Kisah Perwira Angkatan Udara Didakwa Sembunyikan Tokoh PKI Njoto: Kepentingan Partai Lebih Utama
Peristiwa | 20 September 2024, 05:00 WIBJAKARTA, KOMPAS.TV - Pasca-peristiwa Gerakan 30 September 1965, Mahkamah Militer Luar Biasa (Mahmilub) menyeret sejumlah perwira Angkatan Bersenjata Republik Indonesia (ABRI) ke meja hijau.
Salah satunya mantan Komandan Radar 210 WPD 200 Kahanud Lanuma Halim Perdanakusumah, Mayor Ir Imam Subagjo.
Dikutip dari pemberitaan Harian Kompas pada 2 Februari 1970, Oditur Militer Major (U) Djohan Sjahbudin SH menuntut Imam dengan hukuman 20 tahun penjara.
"Requisitoir yang dibacakan pada hari Sabtu pagi yang lalu itu selanjutnya menuntut pencabutan segala haknya untuk menjadi anggota ABRI. Sebuah FN dan dua senjata lainnya beserta peluru-pelurunyaa telah disita dan dikembalikan pada AURI. Sedang biaya perkara dibebankan pada negara," begitu Kompas memberitakan dakwaan Mahmilub.

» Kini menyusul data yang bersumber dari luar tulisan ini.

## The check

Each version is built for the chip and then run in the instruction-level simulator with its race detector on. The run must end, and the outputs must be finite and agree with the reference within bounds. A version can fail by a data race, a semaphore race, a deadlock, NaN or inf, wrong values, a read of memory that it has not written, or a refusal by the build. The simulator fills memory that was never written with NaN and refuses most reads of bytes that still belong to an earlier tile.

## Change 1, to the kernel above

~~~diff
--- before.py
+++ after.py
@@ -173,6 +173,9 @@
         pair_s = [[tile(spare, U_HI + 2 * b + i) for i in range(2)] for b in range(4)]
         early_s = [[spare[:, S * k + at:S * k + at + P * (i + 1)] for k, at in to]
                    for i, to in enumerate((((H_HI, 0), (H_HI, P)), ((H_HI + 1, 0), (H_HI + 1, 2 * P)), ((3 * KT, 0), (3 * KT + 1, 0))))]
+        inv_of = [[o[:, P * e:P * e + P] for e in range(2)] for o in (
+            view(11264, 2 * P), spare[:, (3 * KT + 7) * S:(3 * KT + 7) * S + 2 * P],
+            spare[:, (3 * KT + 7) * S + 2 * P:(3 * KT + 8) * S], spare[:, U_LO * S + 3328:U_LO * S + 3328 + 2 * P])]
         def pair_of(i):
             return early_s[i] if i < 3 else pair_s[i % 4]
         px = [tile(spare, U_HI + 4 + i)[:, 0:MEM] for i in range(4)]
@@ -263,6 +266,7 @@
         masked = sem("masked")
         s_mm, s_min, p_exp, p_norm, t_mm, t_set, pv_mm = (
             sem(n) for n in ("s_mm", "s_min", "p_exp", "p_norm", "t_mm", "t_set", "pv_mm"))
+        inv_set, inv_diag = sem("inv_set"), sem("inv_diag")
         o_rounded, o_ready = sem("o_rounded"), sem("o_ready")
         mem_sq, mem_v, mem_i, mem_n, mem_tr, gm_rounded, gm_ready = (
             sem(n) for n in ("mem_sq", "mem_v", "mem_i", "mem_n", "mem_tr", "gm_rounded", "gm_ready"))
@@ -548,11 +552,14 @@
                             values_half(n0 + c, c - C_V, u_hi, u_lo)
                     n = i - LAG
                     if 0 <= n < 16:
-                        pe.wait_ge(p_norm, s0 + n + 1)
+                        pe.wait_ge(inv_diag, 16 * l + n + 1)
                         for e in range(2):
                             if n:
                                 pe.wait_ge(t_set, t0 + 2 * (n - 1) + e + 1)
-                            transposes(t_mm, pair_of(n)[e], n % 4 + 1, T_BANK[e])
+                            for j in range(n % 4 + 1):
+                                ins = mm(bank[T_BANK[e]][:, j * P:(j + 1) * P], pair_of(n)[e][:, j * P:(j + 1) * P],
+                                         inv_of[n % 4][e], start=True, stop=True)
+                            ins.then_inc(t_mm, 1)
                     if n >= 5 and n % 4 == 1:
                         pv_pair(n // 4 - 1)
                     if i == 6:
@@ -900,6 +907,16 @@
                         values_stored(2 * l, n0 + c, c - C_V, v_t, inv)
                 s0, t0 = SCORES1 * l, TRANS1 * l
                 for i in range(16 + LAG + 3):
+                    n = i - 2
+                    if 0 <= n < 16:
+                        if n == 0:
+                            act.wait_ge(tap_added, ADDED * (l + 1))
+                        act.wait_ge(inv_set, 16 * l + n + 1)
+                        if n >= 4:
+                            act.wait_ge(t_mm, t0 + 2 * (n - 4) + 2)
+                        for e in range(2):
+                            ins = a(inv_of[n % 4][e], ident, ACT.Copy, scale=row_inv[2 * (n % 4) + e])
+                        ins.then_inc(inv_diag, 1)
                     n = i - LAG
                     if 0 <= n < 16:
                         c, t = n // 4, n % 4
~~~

Baca Juga: Rangkuman Sejarah G30S/PKI yang Diperingati Tiap 30 September, Tujuan dan Nama Jenderal yang Tewas
Disebutkan pula, terdakwa selaku perwira menengah ABRI sekitar bulan September sampai Desember 1965, berada di rumahnya atau setidaknya di wilayah hukum.
Mahkamah Militer Tinggi Kowilu V menuduh Imam melakukan perbuatan dengan maksud menggulingkan, merusak atau merongrong kekuasaan Negara Republik Indonesia yang sah atau dengan maksud menggulingkan.

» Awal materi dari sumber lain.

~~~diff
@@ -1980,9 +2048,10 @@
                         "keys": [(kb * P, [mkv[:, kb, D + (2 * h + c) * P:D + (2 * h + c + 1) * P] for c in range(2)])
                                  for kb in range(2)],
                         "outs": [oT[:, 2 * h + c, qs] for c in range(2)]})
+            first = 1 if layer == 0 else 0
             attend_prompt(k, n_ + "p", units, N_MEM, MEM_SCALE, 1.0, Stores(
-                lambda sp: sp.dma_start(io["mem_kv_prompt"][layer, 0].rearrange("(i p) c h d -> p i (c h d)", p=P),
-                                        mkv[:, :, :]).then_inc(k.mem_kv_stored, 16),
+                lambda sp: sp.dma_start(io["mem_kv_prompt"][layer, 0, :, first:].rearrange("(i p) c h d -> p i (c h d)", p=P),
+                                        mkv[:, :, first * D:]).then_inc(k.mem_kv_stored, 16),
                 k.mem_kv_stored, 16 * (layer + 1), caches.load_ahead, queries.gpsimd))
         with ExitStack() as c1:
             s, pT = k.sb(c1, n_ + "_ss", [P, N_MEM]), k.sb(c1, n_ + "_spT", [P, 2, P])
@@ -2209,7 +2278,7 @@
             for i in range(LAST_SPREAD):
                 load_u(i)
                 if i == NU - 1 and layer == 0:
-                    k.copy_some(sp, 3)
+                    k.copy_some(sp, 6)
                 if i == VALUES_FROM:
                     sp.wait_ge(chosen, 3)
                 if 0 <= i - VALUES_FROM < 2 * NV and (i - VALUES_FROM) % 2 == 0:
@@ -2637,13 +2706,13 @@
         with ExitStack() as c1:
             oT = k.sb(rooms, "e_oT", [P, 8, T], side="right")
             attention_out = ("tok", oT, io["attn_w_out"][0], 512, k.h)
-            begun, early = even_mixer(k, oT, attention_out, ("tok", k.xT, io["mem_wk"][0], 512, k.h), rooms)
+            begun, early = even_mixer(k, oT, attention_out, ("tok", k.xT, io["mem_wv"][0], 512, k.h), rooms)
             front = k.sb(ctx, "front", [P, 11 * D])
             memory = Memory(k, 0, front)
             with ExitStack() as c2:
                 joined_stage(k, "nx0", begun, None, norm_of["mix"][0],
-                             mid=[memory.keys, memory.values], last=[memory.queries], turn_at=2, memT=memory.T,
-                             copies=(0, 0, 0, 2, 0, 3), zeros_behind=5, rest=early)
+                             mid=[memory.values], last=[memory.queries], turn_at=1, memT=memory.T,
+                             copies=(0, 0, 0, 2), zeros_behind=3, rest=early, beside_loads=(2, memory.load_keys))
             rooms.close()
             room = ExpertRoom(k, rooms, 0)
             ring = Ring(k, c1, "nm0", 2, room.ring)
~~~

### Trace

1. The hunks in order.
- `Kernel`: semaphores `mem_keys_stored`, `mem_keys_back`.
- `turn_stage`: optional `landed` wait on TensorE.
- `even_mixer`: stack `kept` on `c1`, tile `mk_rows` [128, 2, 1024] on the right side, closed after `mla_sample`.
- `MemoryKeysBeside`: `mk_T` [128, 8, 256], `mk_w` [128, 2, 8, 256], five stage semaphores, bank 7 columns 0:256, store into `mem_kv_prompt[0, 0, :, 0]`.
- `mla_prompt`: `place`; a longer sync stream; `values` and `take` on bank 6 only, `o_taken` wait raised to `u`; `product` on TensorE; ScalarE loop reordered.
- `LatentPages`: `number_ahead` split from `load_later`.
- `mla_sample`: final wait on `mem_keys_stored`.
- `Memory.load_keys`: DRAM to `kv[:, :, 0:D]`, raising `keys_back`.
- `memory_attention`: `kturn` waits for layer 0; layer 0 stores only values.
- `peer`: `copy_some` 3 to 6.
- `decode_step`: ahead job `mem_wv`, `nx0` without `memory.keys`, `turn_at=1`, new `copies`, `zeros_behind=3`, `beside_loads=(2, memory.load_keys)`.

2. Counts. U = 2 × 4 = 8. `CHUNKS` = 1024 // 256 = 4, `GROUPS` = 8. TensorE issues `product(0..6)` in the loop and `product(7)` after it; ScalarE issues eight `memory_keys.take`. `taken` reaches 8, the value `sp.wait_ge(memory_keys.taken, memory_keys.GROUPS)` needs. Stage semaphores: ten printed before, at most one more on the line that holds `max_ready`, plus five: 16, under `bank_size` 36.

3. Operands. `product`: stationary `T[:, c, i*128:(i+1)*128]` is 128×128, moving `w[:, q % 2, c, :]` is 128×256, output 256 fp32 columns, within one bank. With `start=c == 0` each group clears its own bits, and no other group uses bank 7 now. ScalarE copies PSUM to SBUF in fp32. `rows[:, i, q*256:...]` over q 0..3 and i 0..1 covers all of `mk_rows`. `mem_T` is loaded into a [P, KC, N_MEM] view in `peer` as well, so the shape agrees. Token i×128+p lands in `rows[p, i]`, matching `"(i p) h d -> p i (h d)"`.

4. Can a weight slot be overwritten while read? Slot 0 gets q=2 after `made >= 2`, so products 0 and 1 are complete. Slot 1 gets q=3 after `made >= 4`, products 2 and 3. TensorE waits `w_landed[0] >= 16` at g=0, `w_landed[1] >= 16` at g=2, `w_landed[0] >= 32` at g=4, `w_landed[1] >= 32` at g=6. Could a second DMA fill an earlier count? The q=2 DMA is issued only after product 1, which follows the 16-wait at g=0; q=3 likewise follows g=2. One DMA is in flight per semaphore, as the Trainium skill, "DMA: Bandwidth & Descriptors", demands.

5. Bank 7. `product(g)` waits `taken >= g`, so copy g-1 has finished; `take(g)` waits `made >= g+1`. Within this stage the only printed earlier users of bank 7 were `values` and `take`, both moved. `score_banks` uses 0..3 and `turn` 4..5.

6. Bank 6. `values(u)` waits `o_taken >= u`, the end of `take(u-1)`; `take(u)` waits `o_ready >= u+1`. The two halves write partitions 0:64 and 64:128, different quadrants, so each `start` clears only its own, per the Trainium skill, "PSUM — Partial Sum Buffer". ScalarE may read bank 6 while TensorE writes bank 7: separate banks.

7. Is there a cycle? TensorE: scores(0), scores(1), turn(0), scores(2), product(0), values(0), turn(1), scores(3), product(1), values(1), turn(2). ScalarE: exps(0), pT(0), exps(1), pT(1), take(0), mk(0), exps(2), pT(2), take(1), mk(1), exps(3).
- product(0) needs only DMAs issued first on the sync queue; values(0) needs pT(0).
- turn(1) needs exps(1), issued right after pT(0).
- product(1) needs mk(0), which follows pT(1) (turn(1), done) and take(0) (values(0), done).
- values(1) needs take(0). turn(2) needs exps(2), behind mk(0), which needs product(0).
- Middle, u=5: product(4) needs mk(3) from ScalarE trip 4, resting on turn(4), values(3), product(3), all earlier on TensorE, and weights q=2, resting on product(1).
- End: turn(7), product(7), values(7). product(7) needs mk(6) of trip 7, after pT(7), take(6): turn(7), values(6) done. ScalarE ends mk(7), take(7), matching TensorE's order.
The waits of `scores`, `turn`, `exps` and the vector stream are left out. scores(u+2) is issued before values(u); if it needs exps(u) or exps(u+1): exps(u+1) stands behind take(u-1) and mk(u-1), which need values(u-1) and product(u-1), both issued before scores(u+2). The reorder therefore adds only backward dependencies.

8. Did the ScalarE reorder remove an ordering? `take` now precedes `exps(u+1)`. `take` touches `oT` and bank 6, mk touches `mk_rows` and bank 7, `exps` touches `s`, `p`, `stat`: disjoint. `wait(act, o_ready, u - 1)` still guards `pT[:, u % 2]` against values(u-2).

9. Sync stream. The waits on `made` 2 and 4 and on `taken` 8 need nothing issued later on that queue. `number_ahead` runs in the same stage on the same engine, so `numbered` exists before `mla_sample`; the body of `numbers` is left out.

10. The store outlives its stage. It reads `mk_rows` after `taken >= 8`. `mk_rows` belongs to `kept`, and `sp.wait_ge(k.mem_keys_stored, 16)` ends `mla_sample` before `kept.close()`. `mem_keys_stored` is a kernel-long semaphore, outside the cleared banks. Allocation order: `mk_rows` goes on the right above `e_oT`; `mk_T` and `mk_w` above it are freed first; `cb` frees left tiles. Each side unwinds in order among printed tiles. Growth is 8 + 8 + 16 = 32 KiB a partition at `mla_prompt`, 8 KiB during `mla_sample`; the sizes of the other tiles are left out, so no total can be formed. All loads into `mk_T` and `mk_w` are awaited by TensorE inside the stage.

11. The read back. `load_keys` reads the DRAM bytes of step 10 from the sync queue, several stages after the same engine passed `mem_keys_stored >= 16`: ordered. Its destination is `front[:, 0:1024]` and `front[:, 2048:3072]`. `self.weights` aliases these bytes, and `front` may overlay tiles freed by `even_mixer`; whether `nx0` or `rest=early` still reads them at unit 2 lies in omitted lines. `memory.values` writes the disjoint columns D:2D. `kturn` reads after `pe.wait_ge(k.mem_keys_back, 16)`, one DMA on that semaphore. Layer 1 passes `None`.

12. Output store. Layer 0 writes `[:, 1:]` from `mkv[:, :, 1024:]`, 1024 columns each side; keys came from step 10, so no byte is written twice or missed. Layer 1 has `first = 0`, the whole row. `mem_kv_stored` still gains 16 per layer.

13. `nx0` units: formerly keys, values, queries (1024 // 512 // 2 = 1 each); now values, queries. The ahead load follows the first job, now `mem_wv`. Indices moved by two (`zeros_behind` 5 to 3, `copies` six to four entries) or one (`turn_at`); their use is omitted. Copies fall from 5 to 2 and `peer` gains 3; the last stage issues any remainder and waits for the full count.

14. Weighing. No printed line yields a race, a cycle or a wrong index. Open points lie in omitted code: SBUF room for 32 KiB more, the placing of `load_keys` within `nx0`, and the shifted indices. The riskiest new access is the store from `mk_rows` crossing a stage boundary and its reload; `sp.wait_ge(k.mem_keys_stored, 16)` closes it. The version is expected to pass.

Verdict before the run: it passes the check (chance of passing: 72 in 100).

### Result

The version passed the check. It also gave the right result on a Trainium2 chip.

Terdakwa Imam Subagjo juga disebut melakukan kegiatan yang menunjukkan simpati kepada musuh-musuh negara dengan cara menyembunyikan tokoh PKI, Njoto, dari kejaran alat negara. Termasuk aktif mengadakan diskusi-diskusi dengan maksud mengembalikan PKI.
Keberadaan Njoto di rumah terdakwa disebut atas persetujuan terdakwa dan untuk mencetak brosur-brosur gelap.
"Disembunyikannya Njoto bukan karena perintah dinas juga bukan karena paksaan, tetapi dilakukan dalam rangka tugasnya sebagai mata rantai gelap PKI dalam tubuh AURI," bunyi dakwaan yang dibacakan.